There's a rumor Rumer's ugly
But how am I supposed to know?
If she's cute or if she's pugly
Can't tell with no photo.

I'm willing to quit bitching for a few minutes when the need arises... but she does look a bit shovel-faced:

Crufts Dog Show 2006

Phooee, that didn't work. Try this one:

blaaa

Goddammit, Google the bitch yourself. If you think it worthwhile.

George Clooney is even more gay than Cruise.

I had no idea Jay Leno circa 1975 was Bruce Willis' daughter. She really needs the number to her mom's plastic surgeon. Now.

Stupid fuck Bruce Willis, you should know that there's not a middle-aged guy that would want to hit on your daughter because she looks like Bruce.
How come none of their kids got any of Demi's looks? They're all butt-ugly.

she looks like the ugly version of parker posey in that picture

In the meantime, Clooney's checking out Rumer's goods for himself. That's why he can't keep a relationship with an adult female -- he's a dirty old man who likes little girls. Nice going Georgie! You just outed yourself as a fucking perv.

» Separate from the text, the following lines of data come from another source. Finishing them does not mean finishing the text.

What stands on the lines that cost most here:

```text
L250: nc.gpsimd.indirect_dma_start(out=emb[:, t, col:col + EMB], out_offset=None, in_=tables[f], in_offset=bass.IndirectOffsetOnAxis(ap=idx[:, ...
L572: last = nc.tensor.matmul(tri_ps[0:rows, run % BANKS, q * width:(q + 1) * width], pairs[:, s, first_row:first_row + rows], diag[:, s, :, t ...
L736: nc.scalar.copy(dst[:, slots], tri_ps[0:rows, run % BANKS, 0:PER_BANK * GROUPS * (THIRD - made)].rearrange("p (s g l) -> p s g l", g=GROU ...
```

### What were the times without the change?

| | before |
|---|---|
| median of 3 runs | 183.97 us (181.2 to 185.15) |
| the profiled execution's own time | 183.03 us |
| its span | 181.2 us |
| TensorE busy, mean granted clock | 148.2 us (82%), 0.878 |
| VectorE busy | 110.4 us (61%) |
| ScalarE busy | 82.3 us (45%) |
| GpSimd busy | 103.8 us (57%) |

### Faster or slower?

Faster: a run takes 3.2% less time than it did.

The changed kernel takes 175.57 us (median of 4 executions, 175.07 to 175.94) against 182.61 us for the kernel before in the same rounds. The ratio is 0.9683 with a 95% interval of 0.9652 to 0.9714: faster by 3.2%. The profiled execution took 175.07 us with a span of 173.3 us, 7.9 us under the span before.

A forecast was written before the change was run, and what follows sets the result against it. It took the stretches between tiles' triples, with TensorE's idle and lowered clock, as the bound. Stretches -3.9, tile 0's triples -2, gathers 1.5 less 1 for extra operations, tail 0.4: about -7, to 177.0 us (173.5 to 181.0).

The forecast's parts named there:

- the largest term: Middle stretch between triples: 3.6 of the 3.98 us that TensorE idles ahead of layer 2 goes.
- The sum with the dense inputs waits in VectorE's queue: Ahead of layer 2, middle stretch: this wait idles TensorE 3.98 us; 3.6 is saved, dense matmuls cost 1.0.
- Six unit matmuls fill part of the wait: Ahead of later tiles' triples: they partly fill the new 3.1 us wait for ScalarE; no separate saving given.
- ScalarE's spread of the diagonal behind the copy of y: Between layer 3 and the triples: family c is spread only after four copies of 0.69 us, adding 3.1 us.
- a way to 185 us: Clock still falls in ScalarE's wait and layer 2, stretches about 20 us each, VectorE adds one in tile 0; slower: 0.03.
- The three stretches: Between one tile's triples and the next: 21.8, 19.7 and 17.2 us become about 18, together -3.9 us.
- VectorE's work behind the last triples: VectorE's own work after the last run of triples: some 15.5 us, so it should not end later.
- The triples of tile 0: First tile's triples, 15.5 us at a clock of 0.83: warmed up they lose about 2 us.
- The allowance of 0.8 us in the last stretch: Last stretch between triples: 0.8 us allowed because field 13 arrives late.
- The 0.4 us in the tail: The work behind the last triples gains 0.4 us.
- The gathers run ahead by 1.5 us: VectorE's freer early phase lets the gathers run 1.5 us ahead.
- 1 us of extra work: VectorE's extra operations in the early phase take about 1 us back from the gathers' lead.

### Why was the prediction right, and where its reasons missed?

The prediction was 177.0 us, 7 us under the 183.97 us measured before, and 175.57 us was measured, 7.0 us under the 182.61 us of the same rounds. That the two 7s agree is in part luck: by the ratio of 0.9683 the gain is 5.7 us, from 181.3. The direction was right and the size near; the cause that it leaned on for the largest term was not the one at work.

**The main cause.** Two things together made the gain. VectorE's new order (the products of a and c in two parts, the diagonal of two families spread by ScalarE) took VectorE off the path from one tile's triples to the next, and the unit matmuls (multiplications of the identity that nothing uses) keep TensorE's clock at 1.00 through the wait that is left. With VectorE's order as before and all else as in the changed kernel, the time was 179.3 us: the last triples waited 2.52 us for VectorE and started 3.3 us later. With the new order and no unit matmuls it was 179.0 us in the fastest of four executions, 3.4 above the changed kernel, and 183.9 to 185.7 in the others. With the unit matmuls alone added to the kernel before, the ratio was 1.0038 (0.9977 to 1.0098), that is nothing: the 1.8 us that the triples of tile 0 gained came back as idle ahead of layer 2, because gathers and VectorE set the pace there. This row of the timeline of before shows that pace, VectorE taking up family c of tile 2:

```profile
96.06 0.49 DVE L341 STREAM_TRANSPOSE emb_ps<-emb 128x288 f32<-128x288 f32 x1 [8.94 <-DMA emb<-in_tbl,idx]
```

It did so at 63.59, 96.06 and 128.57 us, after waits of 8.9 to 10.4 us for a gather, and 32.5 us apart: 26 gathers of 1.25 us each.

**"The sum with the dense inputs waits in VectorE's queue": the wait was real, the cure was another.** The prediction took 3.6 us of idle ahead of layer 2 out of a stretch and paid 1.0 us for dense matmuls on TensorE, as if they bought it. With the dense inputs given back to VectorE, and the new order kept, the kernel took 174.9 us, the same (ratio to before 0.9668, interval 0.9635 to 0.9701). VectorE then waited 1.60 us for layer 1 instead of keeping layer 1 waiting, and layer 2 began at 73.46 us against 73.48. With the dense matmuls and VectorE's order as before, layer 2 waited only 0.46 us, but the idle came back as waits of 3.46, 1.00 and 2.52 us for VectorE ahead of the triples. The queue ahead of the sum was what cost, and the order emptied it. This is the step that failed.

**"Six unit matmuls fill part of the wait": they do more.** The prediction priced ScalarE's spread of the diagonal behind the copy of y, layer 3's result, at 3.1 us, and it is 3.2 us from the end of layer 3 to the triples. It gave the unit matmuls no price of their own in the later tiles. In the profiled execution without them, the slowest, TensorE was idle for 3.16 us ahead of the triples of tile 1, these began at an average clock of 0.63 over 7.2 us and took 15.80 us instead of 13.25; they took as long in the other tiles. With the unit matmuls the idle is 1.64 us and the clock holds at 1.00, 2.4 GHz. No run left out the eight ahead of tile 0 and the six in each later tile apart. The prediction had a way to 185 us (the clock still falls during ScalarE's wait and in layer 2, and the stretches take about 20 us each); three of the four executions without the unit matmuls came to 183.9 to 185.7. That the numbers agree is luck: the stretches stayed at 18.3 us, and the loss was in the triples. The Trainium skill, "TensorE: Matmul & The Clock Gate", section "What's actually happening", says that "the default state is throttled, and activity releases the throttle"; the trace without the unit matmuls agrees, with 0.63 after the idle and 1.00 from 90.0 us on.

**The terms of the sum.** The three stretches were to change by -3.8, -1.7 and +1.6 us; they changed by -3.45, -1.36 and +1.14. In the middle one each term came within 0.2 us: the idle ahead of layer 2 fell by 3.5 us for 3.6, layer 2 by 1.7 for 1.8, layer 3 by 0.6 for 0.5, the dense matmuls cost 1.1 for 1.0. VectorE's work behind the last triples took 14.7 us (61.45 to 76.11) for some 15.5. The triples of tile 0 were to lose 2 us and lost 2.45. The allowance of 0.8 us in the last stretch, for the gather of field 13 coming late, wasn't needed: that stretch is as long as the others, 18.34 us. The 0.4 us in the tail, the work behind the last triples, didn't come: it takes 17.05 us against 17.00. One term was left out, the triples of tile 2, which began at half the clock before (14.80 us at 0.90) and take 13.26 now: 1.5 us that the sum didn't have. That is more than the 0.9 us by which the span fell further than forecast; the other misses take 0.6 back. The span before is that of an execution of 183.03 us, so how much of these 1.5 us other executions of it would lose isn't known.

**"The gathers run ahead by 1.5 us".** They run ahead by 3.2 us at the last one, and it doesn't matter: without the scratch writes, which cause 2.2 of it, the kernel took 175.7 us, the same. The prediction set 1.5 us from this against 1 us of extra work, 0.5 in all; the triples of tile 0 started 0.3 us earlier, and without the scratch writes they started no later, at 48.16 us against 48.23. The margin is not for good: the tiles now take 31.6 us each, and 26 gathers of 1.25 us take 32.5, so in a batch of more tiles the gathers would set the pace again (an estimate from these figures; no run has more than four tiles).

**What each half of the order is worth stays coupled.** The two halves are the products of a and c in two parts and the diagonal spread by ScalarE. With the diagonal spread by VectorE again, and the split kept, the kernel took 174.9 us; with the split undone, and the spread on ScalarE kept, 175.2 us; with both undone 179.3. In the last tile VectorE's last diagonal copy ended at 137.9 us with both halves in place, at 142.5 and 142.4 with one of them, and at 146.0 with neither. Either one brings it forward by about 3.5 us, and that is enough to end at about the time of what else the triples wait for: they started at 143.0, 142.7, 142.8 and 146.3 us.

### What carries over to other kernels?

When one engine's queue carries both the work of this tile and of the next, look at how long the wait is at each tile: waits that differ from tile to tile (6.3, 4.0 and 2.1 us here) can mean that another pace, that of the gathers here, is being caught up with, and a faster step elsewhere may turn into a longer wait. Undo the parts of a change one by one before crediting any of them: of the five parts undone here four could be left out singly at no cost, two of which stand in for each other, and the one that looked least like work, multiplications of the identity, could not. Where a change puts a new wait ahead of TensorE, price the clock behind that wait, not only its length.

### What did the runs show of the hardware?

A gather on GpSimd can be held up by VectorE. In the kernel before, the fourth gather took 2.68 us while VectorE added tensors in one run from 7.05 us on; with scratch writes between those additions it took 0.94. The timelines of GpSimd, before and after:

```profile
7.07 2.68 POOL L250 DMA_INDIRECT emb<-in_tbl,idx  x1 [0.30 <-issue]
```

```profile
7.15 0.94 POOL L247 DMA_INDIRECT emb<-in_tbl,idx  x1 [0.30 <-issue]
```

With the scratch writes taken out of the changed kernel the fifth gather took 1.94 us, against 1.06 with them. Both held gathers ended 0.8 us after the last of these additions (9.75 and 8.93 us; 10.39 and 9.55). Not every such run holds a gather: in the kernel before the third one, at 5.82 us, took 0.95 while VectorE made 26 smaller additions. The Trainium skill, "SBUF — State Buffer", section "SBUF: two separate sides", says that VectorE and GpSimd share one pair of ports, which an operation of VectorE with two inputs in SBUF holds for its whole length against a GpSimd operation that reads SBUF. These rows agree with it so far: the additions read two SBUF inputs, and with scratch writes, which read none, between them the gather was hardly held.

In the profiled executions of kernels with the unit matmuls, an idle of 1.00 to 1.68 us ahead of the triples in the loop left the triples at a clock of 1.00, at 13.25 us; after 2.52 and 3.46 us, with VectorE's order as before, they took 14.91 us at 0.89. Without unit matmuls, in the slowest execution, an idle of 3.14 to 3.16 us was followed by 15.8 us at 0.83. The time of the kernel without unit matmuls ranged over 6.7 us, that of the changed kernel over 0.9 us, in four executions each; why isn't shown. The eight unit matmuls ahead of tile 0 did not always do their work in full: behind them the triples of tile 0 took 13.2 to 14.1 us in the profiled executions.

whoa #19, I wouldn't wash my ASS with that face, not even if George Clooney had spat on it first.

slow day huh

Prank to the death!

http://www.veryliberating.com

That Clooney is such a prankster. He saves his best jokes for the public at large, though. Everytime he releases a new movie he dupes everyone who goes to see it. The guy is the embodiment of smug, with the wardrobe person being responsible for any variances in his performances.

I know this is mean b/c she didn't choose to be famous but . . . no one would hit on Rumer. Not even middle-aged men with beer guts. Have you seen her??? It's unfortunate.

CHRISTOPHER WALKEN 4 PREZ, BITCHES! if you don't think that's relevant, you've obviously never seen SNL.

Bahahaha! I bet George was hittin on her though...

http://www.exposay.com/george-clooney/1/c/851/

So the fuck what?

Bruce is like Norman Bates in Psycho.
Rumer? Rumer, it's time for your tea. Tomorrow we take you to see Dr. Doolittle. You're 18 now. Time for the "operation."

Is it just me or does it seem like everything that happens right now in Holywood gossip happens at one of Scott Caan's parties?

I have found that the best way to have sex with Rumer Willis is to keep the lights down real low, squint, and tell yourself that it is actually Demi that you are violating, and not the fruit of her sumpuous loins.

Mmmmmmm, Demi's loins......

Not a damn thing wrong with her, before or after I set up my cover story and hit it.

Signed,
George "I fucked over Teri Hatcher" Clooney

@11 i concur.
@ 35 you're soooooooooooooooooooo sick!